It happens to the best of us; an insouciant selfie here, a self-aware gleeful live-tweet stream there. But it’s easy to get cocky and start to feel like your social media followers are like real ones; admiring, loyal, and supportive of your ideals and political framework.
Yesterday Mike Baird posted an impassioned Facebook response to the recent spate of articles arguing that excessive regulation has seen Sydney turn from a once vibrant city to a joyless nanny state. The lockout laws, introduced by Baird’s predecessor but enthusiastically supported and policed by Baird’s administration, have been blamed for a slew of restaurant and bar closures in Kings Cross and the CBD, a stifling of the local music scene, and such incongruous and unsettling sights as drug sniffer dogs at Boy Charlton Pool.
“Let’s start with a statistic about Sydney’s nightlife that matters: alcohol related assaults have decreased by 42.2 per cent in the CBD since we introduced the “lock-out laws,” began the post.
“…There has been a growing hysteria this week about nightlife in Sydney.
The main complaints seem to be that you can’t drink till dawn any more and you can’t impulse-buy a bottle of white after 10pm.”

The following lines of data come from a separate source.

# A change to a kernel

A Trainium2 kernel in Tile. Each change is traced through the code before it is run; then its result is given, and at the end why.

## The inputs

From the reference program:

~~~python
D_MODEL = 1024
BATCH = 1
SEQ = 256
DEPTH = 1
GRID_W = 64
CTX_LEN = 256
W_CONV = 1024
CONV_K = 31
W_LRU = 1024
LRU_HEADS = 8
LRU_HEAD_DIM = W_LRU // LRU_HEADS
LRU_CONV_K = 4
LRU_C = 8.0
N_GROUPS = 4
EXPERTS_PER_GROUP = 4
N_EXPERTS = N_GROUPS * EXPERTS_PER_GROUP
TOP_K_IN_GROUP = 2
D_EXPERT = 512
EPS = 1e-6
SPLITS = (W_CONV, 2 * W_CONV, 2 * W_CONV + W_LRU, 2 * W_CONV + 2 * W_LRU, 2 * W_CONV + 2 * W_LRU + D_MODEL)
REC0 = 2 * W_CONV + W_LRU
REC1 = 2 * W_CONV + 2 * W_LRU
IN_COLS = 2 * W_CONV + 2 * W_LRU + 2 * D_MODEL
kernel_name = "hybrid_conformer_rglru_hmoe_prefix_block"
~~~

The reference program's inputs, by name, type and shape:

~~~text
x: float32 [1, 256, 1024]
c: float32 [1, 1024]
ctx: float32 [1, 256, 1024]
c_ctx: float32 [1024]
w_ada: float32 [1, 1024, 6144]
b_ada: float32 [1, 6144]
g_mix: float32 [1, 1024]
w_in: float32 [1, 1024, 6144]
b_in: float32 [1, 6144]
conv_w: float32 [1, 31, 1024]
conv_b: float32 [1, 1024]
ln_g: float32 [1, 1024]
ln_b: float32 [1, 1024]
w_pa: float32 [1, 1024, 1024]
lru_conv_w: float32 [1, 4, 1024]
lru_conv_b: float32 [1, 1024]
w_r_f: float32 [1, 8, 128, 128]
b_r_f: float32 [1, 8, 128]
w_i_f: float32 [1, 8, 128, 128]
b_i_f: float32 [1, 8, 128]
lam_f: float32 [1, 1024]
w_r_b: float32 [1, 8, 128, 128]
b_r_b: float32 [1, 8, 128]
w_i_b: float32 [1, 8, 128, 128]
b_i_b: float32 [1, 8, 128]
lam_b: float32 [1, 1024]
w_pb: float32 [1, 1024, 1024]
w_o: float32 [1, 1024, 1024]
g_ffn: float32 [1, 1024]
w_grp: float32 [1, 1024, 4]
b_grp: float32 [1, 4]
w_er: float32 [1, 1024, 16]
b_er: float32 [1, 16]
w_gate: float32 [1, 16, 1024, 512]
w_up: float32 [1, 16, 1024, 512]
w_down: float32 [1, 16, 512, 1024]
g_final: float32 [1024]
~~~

The characterisation of the complaints as tantamount to whining that 'the service in this joint is terrible', led to almost ten thousand responses, most of which appeared resentful of his flippancy. Many also attacked him for cynically using the deaths of two young men in Kings Cross to justify a political agenda.Before long, commenters questioned why the lockout zone's odd shape happened to encircle, though strangely not include, Star city Casino, and the handful of Sydney bars who have been granted exemption to the lockout laws as long as they stop serving alcohol and any other form of entertainment other than pokie machines.
Higher than AFL *and* Channel 9! Source: Twitter
And so, #casinomike was born.
Poor Mike. We hope you're not taking it too hard. Or if you are, maybe you can take solace in someone who knows what it's like to be suddenly to be suddenly and inexplicably cast in the cold. Remember this guy?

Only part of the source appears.